What is needed: In the records below, find each line with the word "LDWEIGHTS" and copy it.

Exercise material:
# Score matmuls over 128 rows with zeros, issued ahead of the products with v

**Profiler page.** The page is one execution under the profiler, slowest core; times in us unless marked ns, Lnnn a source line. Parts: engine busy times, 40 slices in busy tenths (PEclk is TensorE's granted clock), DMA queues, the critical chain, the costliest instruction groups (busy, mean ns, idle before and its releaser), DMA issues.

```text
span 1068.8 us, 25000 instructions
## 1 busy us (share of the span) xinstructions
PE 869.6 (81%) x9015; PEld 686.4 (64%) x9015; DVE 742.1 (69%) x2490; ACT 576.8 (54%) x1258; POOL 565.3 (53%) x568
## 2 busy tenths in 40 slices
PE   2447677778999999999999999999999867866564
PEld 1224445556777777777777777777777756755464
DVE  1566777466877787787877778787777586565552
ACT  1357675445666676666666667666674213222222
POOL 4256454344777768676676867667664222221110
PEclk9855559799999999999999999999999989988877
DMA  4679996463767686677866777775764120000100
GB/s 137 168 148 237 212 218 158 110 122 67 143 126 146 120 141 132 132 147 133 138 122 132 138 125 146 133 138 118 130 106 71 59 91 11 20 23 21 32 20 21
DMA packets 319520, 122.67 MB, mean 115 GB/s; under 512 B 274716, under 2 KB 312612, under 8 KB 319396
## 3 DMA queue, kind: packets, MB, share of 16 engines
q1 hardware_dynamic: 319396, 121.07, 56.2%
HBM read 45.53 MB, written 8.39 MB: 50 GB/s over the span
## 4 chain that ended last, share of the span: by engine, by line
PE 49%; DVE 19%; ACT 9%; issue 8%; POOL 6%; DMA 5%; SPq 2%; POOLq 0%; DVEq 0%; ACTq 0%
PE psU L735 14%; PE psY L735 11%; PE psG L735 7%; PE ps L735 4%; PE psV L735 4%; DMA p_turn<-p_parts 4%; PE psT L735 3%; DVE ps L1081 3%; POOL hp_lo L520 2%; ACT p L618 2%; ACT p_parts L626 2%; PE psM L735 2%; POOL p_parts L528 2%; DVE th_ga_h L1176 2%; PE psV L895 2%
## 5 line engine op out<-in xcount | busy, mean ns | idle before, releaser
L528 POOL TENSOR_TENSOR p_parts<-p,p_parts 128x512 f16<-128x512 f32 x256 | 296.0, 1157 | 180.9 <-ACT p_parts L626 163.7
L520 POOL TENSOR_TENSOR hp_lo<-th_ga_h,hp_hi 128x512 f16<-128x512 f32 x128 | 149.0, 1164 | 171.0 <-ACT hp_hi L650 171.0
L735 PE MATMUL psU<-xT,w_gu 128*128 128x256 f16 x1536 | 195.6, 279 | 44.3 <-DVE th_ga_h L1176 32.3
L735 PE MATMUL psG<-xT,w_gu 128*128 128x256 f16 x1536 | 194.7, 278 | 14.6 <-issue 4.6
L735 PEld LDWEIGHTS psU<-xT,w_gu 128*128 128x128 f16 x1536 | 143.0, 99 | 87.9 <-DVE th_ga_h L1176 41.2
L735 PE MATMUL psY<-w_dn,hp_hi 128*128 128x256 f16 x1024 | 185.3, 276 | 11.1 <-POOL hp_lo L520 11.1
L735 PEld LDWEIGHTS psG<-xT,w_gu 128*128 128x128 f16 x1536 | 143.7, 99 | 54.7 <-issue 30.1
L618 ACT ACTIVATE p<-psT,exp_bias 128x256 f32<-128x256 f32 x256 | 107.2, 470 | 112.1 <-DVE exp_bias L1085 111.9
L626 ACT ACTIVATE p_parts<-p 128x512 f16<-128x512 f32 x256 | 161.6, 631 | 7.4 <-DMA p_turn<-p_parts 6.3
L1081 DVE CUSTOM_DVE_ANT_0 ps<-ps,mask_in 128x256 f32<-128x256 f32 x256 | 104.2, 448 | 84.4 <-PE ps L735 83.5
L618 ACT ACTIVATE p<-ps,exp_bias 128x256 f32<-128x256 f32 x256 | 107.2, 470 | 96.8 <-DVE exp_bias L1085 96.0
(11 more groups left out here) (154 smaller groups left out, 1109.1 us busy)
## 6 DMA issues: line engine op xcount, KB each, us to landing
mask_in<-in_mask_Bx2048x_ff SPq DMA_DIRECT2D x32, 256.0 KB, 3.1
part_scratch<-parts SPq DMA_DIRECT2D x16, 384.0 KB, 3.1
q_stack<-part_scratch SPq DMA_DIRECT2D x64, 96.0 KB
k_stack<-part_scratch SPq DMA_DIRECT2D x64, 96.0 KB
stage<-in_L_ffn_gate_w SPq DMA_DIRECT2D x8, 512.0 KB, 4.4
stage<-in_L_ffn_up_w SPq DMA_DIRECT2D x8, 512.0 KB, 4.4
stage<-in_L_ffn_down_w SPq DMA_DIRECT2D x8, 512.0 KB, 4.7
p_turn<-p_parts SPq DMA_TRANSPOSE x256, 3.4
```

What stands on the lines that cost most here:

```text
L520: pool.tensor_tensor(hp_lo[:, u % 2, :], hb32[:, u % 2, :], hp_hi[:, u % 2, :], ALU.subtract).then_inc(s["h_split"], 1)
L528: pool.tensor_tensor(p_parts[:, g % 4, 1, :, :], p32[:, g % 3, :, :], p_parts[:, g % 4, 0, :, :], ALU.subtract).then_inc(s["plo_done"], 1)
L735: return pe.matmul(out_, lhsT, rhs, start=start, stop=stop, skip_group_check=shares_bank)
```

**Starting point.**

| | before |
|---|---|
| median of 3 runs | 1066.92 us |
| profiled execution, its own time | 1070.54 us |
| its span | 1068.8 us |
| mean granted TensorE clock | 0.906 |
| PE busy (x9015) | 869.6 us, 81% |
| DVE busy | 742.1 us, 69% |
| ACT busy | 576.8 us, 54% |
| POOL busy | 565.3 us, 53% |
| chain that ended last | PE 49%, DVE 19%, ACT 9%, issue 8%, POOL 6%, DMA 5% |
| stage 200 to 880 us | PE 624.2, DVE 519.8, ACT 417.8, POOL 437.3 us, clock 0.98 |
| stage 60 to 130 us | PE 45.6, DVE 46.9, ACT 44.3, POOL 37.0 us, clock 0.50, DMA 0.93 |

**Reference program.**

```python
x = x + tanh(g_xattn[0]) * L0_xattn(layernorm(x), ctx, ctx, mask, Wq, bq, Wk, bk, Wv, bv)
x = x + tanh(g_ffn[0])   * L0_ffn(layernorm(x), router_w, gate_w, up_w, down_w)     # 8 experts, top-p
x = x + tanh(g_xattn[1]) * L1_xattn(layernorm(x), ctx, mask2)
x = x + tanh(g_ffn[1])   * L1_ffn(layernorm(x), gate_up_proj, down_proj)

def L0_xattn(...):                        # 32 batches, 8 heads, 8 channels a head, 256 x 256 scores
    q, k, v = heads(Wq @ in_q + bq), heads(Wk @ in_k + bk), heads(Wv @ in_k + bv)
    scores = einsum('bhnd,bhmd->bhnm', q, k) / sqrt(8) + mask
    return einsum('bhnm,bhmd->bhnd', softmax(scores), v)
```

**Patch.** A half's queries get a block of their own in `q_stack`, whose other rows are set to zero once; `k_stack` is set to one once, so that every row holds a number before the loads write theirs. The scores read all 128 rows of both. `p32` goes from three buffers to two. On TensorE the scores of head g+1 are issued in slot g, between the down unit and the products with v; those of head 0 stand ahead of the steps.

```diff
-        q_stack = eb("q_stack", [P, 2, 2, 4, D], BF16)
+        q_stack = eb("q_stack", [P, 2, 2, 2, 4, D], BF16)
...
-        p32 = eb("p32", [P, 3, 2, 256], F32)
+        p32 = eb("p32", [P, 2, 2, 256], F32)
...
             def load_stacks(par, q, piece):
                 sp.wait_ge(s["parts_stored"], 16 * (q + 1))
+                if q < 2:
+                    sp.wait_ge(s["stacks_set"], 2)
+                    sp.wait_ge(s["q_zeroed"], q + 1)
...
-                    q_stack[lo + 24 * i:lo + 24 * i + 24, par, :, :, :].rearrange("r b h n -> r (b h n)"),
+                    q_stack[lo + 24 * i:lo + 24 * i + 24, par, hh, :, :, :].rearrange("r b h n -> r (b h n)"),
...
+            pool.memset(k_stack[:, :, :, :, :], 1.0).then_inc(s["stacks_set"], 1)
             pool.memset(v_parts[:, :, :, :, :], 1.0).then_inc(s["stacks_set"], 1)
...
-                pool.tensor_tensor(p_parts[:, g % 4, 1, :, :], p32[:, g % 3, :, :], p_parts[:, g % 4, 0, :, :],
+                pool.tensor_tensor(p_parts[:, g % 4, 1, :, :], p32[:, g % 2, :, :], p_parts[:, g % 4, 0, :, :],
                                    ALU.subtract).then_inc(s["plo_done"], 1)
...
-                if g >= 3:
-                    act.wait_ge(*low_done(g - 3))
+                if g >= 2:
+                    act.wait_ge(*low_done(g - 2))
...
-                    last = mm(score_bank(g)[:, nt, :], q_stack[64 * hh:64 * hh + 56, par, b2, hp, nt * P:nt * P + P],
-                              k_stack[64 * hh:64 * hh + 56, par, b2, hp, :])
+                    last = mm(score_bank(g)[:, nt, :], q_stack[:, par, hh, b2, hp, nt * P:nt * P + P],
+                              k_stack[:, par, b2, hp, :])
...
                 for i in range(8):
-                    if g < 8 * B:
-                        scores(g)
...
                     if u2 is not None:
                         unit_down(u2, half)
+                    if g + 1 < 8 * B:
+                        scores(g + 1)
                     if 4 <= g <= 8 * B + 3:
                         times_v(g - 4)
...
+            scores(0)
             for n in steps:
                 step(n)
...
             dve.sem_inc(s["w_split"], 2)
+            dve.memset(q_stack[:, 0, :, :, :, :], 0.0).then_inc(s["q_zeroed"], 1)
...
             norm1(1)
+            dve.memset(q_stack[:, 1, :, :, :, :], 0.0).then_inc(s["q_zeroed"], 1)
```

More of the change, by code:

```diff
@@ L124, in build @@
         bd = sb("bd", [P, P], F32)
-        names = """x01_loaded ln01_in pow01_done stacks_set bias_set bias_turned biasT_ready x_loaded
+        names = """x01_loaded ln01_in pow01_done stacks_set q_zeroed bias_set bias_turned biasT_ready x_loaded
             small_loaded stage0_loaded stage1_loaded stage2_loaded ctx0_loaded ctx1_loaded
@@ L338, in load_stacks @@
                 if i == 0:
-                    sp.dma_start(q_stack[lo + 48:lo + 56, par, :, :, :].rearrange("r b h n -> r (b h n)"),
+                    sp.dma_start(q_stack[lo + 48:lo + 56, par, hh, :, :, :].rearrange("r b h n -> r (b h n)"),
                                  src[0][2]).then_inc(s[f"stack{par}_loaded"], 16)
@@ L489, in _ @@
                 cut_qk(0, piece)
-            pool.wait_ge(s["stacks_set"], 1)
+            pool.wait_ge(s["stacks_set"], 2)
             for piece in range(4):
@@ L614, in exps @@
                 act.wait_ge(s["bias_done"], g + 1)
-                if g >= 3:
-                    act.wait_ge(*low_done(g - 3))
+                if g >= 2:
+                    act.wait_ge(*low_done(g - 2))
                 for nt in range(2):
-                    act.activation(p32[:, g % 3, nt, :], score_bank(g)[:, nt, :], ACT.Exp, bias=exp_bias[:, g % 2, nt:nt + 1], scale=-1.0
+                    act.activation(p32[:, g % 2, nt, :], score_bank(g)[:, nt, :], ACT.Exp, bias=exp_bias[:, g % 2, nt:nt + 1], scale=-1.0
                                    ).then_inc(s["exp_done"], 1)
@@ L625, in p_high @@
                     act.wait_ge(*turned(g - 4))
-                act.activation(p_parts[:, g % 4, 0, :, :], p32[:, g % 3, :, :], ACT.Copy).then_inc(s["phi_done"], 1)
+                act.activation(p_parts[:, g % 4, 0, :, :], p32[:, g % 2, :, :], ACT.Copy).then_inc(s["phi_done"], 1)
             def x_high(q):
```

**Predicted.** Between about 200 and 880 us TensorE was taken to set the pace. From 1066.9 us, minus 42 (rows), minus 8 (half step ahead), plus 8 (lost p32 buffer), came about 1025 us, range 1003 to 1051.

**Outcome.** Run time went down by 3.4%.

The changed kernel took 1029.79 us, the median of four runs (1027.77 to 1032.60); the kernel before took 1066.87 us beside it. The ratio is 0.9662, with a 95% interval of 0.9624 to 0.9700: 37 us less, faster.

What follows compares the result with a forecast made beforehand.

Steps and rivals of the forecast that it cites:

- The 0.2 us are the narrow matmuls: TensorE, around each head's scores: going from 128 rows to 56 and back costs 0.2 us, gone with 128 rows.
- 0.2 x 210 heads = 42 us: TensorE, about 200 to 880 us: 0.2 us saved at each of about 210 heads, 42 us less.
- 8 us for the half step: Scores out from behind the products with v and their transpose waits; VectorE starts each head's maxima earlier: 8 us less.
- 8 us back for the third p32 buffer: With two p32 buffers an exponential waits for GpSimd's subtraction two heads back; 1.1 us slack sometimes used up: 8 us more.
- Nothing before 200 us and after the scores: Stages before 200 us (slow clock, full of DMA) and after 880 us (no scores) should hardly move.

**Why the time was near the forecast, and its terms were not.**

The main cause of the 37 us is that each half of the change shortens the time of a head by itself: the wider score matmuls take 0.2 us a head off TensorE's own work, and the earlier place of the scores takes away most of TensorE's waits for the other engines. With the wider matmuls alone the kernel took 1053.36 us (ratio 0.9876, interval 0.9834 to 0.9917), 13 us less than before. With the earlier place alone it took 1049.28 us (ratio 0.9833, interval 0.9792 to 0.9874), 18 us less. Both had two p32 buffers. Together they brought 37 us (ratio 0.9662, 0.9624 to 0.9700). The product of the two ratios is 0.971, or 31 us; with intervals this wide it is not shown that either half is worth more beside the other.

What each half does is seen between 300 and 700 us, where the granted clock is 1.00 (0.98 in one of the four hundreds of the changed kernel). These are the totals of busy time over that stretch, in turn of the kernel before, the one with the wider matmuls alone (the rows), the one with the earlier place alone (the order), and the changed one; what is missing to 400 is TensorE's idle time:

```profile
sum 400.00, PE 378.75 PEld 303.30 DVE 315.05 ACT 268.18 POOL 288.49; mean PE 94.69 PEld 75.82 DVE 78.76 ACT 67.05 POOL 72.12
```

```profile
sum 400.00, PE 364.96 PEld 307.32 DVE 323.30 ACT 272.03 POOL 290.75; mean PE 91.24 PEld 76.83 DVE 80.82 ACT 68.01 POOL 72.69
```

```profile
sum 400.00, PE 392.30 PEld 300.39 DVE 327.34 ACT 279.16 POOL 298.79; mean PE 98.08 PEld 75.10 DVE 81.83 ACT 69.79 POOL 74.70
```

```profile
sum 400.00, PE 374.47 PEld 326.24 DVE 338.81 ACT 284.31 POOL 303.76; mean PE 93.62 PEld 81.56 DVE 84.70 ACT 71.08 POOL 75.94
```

Answer to the exercise:
L735 PEld LDWEIGHTS psU<-xT,w_gu 128*128 128x128 f16 x1536 | 143.0, 99 | 87.9 <-DVE th_ga_h L1176 41.2
L735 PEld LDWEIGHTS psG<-xT,w_gu 128*128 128x128 f16 x1536 | 143.7, 99 | 54.7 <-issue 30.1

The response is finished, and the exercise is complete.